Histological Type

Adenocarcinoma, no specific type (NST)

— diagnostic criteria are: (a) malignant epithelial changes, in (b) a desmoplastic stroma, with (c) invasion beneath the muscularis mucosae. In practice a combination of (a) and (b) is the most useful.

Mucinous carcinoma

— tumour area >50% mucinous component.

— worse prognosis (5-year survival decreased by 10-15%) compared with an equivalent-stage adenocarcinoma, NST, although this remains controversial.
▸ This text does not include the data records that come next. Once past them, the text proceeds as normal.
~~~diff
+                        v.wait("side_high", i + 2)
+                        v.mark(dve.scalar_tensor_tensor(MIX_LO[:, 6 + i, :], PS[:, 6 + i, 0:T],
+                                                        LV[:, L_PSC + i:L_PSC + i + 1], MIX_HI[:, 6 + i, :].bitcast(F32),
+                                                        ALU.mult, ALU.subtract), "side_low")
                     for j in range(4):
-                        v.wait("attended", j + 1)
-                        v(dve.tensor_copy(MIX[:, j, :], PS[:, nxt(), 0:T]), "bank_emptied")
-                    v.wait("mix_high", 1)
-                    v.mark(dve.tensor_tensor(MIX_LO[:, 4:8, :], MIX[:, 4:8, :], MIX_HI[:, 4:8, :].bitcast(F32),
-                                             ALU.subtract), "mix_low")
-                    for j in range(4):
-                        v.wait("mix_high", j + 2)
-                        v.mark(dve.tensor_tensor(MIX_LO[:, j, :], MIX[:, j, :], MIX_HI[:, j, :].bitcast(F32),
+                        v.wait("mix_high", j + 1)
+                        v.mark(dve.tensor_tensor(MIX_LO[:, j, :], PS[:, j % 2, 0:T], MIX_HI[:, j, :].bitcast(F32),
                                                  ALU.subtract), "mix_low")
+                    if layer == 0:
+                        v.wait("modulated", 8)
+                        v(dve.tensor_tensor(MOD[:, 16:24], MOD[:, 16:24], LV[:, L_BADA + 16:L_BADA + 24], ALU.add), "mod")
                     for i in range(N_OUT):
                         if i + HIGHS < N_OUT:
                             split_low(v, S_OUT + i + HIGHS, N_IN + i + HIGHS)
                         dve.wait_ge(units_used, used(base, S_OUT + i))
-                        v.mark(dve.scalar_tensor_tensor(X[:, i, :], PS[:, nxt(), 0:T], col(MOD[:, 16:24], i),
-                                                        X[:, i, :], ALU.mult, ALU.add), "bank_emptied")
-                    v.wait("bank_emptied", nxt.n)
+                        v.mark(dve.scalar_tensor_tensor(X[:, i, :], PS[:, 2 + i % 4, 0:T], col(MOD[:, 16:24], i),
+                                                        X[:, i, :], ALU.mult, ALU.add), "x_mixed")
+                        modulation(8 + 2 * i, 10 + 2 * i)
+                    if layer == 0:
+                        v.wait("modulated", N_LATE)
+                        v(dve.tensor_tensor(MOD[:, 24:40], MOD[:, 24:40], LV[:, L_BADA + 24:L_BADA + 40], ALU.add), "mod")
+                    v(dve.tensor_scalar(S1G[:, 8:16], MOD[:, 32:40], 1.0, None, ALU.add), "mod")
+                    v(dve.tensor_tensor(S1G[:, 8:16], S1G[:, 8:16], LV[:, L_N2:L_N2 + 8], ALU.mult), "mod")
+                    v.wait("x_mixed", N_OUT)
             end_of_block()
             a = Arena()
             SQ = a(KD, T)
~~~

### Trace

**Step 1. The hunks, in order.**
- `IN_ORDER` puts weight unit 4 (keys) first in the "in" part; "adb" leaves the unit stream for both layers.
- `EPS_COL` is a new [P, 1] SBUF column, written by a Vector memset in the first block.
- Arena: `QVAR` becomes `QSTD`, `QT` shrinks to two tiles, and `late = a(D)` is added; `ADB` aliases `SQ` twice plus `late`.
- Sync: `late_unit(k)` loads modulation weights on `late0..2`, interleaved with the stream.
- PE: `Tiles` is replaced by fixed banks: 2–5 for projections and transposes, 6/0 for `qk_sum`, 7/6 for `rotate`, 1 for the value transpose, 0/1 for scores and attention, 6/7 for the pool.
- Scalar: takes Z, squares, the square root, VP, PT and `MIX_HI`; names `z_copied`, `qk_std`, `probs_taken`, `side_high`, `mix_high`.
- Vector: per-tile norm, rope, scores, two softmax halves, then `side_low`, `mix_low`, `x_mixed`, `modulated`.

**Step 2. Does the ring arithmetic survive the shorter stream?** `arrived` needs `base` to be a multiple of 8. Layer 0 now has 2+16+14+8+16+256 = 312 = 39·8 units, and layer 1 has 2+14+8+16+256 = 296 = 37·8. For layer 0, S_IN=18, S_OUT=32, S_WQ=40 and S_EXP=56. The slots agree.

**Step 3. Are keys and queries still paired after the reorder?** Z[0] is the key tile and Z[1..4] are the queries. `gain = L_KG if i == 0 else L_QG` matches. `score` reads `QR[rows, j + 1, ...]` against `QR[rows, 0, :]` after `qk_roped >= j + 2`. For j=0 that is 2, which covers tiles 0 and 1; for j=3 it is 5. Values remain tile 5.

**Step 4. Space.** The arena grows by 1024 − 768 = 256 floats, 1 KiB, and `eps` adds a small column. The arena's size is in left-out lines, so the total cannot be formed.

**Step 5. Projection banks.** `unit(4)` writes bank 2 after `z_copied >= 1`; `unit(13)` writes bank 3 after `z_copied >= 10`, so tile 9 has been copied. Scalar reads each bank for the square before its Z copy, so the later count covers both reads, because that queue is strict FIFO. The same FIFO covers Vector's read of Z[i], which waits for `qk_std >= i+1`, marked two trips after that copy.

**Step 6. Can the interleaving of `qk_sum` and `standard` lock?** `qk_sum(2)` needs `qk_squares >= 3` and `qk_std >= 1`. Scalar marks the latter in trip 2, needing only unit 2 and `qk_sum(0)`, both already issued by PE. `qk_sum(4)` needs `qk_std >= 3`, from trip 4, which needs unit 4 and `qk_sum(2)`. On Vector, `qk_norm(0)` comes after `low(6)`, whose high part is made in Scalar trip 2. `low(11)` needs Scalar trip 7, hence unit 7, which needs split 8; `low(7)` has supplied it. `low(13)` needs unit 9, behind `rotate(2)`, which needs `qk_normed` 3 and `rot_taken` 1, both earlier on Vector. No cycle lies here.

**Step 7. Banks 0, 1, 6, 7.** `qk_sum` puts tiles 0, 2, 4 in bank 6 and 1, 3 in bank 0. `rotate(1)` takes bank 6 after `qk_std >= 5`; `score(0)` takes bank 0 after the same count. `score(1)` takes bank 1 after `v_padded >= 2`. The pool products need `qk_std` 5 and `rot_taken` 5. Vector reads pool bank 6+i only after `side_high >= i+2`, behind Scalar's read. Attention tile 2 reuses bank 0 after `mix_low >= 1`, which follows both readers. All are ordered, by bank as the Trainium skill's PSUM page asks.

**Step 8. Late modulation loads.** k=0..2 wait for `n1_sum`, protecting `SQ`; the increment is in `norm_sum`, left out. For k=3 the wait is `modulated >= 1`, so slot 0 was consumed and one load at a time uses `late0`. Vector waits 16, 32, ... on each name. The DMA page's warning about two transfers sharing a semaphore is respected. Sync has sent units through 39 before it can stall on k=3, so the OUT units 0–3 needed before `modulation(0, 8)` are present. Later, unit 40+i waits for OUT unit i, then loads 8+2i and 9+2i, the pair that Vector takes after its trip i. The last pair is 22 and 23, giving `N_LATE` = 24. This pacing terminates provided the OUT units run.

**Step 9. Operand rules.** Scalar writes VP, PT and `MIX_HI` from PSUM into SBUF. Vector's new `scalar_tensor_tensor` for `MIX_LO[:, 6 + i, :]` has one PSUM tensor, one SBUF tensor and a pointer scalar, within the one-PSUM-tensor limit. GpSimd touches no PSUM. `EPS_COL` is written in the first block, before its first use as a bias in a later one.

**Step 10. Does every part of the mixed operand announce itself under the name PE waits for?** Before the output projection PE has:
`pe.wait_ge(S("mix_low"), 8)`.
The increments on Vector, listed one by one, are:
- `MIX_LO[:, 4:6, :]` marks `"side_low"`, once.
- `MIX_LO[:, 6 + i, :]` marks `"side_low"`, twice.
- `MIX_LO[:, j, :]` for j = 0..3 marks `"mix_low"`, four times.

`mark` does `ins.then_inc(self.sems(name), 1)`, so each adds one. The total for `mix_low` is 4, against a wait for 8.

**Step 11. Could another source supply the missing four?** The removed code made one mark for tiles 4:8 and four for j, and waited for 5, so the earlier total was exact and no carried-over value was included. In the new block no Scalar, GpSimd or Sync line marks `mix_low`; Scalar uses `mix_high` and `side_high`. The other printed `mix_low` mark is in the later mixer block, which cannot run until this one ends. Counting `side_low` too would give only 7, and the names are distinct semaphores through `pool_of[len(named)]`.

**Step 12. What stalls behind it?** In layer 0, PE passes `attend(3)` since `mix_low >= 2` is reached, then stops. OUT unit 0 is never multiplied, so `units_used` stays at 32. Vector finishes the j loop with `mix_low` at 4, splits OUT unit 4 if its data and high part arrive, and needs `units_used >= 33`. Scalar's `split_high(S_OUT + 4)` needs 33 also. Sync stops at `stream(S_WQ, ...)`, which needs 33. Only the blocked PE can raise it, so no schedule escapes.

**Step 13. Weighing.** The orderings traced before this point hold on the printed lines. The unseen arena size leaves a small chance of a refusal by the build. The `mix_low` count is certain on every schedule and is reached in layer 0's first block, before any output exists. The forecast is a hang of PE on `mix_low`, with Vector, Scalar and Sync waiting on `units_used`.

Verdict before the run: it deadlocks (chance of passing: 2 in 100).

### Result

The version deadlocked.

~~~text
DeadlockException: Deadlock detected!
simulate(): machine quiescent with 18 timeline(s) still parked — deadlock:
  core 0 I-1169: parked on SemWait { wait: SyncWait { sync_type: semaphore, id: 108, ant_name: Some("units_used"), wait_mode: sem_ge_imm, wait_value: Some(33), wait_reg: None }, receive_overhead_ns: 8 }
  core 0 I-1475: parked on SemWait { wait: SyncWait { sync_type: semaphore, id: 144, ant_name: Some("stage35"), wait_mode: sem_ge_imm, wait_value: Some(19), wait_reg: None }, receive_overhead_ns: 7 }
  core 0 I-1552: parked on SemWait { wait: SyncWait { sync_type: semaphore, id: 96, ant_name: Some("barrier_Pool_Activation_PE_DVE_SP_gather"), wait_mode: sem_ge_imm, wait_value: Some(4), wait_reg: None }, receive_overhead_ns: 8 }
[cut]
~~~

Signet ring cell adenocarcinoma

— poor prognosis in the rectosigmoid of young or elderly people with a linitis plastica pattern of annular thickening and stenosis.

— distinguish from secondary carcinoma, e.g. gastric signet ring cell carcinoma in young females, prostate carcinoma [prostate-specific antigen (PSA) positive] in older males.

Others

— neuroendocrine carcinoma:

carcinoid/large cell/small cell (right colon, prognosis poor)

— adenocarcinoid:

composite adenocarcinoma and carcinoid

— adenosquamous carcinoma: caecum

— squamous cell carcinoma:

rectal: can be seen in ulcerative colitis/schistosomiasis/amoebiasis. Exclude spread from an anal carcinoma or cervical carcinoma. Need intercellular bridges ± keratinization with no gland/mucin formation

— undifferentiated carcinoma:

(a) good prognosis—medullary carcinoma. Circumscribed and expansile margin with solid sheets of tumour cells, intra- and peritumoral lymphocytes. Sporadic or in HNPCC and strongly associated with MSI-H (see below)

(b) poor prognosis—pleomorphic and diffusely infiltrative

— mixed differentiation:

e.g. adenocarcinoma (NST) with small cell carcinoma.

— metastatic carcinoma:

transcoelomic spread: stomach, ovary, endometrium, gut, pancreas direct spread: prostate, anus, cervix, kidney distant spread: breast (infiltrating lobular), malignant melanoma, lung Metastatic disease can infiltrate bowel wall and protrude into the mucosa mimicking endoscopically and macroscopically a primary lesion—a relevant previous history is crucial to diagnosis.